Encrypted malware vs. F5's full proxy architecture
Everyone knows that malware is a huge problem, and several recent studies (including one by our very own F5 Labs research center) have shown that nearly half of all malware is now encrypted. So, if all this malware is encrypted, then how do you go about finding it and stopping it if you can't even read it? This problem is critical to the security of web applications today and will be even more critical in the future as encrypted Internet traffic becomes more pervasive.
There are two basic scenarios in which to categorize this situation: 1) inbound encrypted malware, and 2) outbound encrypted malware. What I'm calling "inbound" encrypted malware is when an attacker sends malicious traffic to your webserver in order to infect the server and/or a user accessing that server. The "outbound" encrypted malware is when a user in your organization visits an infected website and ultimately infects his/her computer with the malware from that infected site. Admittedly, the "outbound" encrypted malware situation is a huge problem and needs to be addressed, but for the purposes of this article, we will look at the "inbound" malware problem.
When you configure a secure webserver (one that uses encryption), you have to generate and store the keys that are used for encryption. Those keys can be stored on the webserver itself, or they can be stored on a separate proxy device. Many organizations choose to use a proxy device because it is typically custom-built to handle cryptography operations much faster than standard webservers. This "handing off" of the crypto keys is called SSL offload. F5's BIG-IP is the best in the business at this. I won't go into all the marketing chatter about it, but suffice it to say, the BIG-IP is really, really good and fast at this. The SSL offload not only provides a faster encryption experience, but it also allows for a strategic point of control over your web traffic.

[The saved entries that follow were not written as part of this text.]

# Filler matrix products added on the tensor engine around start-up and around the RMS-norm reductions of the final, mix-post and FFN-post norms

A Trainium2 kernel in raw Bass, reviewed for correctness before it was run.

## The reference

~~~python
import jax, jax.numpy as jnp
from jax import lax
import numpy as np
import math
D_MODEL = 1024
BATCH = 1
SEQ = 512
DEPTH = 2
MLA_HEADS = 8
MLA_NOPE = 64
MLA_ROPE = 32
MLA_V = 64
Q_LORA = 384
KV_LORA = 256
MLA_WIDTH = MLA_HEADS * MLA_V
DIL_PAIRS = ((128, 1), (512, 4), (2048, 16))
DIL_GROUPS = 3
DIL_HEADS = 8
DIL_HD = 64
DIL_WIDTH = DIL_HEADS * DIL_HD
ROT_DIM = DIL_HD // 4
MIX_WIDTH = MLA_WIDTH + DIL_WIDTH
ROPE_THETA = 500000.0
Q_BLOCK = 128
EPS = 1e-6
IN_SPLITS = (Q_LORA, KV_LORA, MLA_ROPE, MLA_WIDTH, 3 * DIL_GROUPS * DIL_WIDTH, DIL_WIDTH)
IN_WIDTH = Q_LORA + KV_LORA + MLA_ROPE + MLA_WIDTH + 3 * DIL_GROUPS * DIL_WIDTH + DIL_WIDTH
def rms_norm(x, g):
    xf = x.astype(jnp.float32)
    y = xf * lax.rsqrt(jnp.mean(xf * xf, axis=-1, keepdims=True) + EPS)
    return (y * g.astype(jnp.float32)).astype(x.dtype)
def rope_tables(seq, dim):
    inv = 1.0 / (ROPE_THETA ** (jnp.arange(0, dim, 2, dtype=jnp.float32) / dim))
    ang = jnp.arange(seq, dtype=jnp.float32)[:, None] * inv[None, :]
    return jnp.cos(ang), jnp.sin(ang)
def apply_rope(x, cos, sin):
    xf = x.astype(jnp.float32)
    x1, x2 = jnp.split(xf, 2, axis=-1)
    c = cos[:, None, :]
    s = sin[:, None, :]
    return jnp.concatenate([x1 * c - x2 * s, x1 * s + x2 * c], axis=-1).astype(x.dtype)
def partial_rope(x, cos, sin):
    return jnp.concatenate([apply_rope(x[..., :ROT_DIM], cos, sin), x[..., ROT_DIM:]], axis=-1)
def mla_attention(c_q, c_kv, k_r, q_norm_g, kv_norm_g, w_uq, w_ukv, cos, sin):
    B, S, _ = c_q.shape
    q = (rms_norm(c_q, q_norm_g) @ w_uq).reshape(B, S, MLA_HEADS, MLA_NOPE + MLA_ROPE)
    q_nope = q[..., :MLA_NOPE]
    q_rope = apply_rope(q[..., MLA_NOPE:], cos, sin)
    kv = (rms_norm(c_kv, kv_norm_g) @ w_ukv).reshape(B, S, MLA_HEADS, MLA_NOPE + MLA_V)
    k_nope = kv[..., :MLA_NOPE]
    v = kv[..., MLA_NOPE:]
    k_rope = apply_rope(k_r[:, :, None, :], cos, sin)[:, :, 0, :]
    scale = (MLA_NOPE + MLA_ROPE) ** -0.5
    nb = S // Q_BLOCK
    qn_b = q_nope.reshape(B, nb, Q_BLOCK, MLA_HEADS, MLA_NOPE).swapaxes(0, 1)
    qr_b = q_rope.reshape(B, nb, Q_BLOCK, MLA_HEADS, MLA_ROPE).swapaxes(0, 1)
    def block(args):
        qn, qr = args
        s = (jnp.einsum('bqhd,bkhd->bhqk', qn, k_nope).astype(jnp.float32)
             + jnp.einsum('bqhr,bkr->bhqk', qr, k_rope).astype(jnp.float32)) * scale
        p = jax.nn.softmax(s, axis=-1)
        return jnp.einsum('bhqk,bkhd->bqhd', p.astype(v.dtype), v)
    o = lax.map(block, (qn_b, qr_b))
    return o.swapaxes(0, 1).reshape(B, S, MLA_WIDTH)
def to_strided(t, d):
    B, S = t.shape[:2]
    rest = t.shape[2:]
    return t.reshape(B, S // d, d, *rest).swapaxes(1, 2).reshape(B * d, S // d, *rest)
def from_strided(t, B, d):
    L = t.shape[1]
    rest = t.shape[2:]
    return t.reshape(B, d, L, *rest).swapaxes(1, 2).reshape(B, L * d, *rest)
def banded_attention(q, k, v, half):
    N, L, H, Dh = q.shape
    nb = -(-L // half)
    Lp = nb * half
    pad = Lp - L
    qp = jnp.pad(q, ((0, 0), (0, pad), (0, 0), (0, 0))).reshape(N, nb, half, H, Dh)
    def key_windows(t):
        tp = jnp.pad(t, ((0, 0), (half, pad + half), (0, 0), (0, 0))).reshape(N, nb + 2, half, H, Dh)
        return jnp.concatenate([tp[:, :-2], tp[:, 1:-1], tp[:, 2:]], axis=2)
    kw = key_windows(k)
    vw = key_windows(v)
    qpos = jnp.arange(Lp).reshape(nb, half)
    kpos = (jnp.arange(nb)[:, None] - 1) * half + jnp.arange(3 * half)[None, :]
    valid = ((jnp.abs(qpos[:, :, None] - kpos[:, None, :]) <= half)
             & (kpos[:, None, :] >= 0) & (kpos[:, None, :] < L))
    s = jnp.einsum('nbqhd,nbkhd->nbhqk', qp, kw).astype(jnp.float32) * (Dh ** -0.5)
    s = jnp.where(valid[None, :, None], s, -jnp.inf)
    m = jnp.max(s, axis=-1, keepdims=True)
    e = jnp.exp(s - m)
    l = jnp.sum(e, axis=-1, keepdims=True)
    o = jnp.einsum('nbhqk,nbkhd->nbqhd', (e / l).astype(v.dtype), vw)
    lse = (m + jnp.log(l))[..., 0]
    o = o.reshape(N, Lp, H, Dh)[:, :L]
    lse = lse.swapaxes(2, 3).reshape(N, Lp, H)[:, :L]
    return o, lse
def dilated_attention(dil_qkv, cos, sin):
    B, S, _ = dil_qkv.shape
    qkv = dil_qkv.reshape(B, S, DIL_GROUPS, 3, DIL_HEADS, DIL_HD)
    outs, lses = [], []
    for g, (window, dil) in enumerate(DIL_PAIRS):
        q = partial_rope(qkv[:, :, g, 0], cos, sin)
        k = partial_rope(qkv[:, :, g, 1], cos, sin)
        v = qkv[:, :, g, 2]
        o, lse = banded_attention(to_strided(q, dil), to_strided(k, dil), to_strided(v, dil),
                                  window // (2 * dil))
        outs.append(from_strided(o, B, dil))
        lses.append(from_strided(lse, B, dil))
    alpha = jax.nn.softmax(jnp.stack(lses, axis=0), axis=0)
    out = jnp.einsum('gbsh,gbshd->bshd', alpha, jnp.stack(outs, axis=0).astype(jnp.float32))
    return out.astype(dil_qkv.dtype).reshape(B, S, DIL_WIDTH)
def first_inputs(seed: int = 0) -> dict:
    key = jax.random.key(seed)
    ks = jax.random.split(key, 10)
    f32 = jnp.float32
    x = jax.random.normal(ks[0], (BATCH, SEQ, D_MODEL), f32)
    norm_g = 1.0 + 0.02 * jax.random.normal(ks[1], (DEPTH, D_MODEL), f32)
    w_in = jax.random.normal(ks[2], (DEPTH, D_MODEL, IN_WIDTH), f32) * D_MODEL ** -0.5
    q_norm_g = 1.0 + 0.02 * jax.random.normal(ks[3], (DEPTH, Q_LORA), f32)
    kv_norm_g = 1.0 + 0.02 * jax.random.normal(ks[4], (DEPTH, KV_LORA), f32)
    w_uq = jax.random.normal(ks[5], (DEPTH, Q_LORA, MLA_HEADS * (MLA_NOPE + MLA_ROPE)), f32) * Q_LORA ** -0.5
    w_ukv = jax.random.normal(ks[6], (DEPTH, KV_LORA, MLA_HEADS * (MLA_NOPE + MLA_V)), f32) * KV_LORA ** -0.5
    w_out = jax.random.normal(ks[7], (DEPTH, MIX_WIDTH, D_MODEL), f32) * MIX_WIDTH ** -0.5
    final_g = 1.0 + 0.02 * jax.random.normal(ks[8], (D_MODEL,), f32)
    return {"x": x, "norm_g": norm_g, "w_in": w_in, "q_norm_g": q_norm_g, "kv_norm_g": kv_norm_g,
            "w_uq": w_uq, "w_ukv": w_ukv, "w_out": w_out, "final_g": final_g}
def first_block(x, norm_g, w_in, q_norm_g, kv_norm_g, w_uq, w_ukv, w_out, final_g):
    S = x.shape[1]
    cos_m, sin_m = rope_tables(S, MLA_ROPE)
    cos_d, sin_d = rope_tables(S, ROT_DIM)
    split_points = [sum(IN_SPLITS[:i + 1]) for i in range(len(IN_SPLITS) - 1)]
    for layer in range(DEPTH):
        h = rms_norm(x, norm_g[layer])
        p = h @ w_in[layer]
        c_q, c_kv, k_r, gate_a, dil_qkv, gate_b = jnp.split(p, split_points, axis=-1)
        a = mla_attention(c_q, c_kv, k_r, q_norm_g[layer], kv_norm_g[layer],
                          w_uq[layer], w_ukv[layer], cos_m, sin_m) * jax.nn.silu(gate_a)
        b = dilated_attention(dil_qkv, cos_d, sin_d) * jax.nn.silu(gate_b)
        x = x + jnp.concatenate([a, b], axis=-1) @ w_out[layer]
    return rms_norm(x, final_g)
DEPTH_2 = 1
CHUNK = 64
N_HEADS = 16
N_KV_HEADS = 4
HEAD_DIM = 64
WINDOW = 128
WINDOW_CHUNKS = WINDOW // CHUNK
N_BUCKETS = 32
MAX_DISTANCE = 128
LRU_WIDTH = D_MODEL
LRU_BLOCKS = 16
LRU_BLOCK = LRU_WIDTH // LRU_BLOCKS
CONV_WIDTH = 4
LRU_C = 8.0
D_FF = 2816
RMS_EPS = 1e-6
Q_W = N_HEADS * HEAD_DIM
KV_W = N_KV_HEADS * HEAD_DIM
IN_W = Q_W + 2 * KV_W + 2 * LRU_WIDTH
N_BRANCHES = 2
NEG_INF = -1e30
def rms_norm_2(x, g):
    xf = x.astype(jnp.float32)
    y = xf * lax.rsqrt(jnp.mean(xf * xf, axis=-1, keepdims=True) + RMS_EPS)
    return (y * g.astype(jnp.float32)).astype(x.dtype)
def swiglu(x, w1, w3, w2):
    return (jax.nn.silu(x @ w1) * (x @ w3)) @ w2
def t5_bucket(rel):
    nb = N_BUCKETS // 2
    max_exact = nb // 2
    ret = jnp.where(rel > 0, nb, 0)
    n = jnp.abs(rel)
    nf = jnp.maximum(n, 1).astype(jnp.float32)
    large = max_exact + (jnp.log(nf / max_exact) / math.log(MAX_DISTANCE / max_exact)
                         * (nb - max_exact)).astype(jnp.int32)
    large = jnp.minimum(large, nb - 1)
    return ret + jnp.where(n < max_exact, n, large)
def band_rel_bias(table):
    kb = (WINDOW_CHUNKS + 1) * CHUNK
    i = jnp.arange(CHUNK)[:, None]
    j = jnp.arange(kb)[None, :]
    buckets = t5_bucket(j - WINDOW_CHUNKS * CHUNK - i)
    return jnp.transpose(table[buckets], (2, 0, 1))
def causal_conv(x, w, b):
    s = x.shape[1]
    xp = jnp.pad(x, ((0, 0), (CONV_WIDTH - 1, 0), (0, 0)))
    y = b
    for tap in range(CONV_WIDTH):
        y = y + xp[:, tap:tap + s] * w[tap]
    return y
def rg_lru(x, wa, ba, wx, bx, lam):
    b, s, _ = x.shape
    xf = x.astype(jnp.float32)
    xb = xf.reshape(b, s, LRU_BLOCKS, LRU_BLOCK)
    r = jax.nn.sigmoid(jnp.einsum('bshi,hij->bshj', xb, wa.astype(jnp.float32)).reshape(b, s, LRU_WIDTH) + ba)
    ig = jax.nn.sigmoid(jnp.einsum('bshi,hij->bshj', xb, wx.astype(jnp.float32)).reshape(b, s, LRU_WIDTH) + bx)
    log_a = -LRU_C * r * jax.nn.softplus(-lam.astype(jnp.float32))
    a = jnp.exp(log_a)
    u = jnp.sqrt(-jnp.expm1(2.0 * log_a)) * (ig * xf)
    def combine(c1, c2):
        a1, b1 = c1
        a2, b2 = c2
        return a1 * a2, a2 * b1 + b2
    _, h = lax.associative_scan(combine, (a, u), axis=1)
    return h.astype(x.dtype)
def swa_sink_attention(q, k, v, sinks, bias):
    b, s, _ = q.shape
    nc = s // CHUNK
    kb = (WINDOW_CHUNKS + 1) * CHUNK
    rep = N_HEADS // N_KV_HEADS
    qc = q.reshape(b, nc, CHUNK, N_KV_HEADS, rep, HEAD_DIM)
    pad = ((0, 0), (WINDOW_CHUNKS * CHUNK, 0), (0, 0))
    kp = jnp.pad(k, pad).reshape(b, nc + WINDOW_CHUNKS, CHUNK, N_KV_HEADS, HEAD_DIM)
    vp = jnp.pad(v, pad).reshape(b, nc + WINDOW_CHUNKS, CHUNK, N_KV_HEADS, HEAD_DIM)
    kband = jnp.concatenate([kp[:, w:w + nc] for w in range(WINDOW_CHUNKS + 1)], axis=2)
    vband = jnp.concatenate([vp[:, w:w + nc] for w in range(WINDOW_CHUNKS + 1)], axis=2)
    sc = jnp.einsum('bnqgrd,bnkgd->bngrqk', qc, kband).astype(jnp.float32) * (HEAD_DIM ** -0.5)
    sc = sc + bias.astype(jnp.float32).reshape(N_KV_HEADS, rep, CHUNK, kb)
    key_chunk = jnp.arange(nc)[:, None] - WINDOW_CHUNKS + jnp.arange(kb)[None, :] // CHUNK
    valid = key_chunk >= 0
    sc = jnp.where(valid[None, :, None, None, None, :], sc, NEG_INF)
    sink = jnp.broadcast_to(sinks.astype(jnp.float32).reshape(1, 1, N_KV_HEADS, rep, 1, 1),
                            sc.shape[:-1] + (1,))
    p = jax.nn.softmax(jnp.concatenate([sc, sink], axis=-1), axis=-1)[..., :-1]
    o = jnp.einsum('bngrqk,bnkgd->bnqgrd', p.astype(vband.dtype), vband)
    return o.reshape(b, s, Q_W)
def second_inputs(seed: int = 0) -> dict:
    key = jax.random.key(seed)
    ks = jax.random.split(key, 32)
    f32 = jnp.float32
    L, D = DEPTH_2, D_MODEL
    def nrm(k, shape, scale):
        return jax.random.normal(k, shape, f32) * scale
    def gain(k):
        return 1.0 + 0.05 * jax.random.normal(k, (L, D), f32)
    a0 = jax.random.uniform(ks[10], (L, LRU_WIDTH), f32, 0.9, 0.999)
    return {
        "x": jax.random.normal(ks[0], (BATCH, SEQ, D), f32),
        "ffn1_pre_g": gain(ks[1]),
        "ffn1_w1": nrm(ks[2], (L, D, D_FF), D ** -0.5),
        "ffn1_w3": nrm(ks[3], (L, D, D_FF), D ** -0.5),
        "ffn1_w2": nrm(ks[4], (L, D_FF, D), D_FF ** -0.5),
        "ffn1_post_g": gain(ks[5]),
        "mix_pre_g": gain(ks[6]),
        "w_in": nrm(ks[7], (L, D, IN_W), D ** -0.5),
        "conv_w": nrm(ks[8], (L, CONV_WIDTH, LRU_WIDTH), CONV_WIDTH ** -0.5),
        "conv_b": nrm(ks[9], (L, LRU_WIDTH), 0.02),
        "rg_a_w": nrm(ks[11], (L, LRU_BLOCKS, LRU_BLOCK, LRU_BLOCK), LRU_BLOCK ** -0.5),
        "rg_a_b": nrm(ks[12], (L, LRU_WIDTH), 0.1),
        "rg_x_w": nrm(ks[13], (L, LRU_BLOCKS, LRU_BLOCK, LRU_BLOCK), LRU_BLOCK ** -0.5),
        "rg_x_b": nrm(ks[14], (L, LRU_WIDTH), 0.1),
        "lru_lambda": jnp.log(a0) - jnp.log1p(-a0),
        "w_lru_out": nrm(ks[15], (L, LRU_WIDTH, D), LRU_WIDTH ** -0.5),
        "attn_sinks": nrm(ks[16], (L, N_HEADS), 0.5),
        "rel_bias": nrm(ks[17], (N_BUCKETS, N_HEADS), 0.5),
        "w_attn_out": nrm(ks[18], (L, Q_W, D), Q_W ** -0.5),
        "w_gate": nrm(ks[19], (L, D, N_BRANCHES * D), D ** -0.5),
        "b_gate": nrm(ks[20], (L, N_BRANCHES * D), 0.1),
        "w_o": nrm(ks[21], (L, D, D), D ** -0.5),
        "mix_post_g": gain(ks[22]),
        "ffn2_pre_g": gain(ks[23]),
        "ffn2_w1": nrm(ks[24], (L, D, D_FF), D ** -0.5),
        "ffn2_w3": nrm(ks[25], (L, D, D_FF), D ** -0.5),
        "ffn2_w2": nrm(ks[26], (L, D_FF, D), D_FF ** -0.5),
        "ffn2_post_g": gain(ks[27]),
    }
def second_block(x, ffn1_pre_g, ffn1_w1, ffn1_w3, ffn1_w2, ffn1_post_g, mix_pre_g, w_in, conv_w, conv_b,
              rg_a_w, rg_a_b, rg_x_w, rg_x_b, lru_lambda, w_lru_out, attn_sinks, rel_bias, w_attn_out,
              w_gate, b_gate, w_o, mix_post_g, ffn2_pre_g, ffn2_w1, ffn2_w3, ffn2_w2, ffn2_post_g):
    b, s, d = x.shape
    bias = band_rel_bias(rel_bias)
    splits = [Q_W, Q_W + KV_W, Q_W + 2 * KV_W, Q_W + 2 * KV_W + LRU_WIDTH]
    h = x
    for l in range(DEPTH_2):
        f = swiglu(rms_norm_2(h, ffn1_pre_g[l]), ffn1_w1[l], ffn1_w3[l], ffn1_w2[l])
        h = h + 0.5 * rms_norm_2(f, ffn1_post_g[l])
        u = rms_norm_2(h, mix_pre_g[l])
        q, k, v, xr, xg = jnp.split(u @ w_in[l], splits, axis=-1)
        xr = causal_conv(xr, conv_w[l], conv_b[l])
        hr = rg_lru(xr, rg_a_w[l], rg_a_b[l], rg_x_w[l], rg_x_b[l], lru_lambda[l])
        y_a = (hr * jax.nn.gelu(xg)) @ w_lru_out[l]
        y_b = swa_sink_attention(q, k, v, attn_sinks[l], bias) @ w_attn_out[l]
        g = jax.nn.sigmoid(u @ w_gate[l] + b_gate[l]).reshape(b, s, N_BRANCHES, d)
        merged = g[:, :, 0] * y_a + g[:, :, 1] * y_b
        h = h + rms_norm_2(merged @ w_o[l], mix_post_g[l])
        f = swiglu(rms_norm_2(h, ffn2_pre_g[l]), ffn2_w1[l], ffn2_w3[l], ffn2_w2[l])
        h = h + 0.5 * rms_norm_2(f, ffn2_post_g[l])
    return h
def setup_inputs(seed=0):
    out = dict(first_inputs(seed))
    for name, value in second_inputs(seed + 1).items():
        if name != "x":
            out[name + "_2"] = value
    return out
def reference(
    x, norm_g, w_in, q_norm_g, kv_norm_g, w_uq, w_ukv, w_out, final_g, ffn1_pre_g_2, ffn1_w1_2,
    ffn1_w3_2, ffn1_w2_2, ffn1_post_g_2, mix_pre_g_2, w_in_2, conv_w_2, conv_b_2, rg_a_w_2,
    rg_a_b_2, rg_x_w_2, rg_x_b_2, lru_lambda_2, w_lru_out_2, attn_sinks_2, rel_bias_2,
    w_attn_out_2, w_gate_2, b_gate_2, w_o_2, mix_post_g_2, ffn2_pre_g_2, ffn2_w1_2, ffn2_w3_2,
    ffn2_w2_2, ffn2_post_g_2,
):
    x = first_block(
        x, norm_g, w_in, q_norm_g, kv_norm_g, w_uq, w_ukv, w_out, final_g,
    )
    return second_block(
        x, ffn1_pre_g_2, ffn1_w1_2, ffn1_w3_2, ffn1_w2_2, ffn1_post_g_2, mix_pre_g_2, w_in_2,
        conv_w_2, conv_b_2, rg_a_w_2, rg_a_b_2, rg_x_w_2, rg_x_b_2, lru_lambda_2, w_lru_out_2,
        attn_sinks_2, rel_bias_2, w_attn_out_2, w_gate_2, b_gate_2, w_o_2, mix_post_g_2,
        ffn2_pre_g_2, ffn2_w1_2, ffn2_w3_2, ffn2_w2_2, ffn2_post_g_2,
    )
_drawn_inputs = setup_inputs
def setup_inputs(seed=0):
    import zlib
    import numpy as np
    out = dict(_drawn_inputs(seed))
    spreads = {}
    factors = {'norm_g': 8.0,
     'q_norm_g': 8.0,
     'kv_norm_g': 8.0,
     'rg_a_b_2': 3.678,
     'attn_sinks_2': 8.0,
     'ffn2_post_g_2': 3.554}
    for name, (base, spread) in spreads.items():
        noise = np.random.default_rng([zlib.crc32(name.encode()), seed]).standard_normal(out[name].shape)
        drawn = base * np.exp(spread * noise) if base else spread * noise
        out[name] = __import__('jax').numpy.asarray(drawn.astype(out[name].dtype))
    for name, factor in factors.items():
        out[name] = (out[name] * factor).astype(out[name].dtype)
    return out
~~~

The F5 BIG-IP also employs a full proxy architecture that allows full visibility of every single request to your web applications. When a user sends an HTTP request to your web application, the BIG-IP accepts that request on behalf of your webserver (in fact, the end user thinks he is talking directly to the webserver but he's really talking to the BIG-IP) and then tears down the request from layer 7 all the way down to layer 1 and then rebuilds the connection from layer 1 all the way back up to layer 7 before sending it on to the backend webserver. This is called a "full proxy" architecture because it establishes two completely independent connections...one with the client and one with the backend server. The reason this is important is that it allows the BIG-IP to inspect every single part of that request at every single layer to make sure it is legitimate traffic. If it's malware, the BIG-IP can reject it before it ever gets to the webserver. Check out the following diagram that shows the flow of the full proxy architecture:
The full proxy allows for many other cool things as well (like using iRules to modify traffic in realtime at wire speed), but for the purposes of this discussion, it allows for the complete inspection of your traffic to ensure malware never reaches your webservers. By offloading SSL/TLS encryption onto the BIG-IP, you move the encryption point away from your webservers and onto the BIG-IP. From a BIG-IP configuration standpoint, you do this via the SSL profile where you actually load the encryption keys, certificates, etc. You can actually have one unique profile for the client-side connection and another, separate one for the server-side connection. This is cool as well because you can use two totally different encryption strengths, keys, etc for each side of the connection. Because the BIG-IP holds the encryption keys, it will decrypt all the web traffic and then have the ability to inspect the clear text traffic. Prior to decryption, there would be no way to feasibly inspect the traffic.
When you offload all your SSL/TLS traffic onto the BIG-IP and let it inspect each request at every layer, you can free up your webservers to do what they do best...serve up those amazing web applications that we all love! Also, when an attacker sends encrypted malware to your webservers, the BIG-IP will decrypt it and stop it before it ever reaches your servers.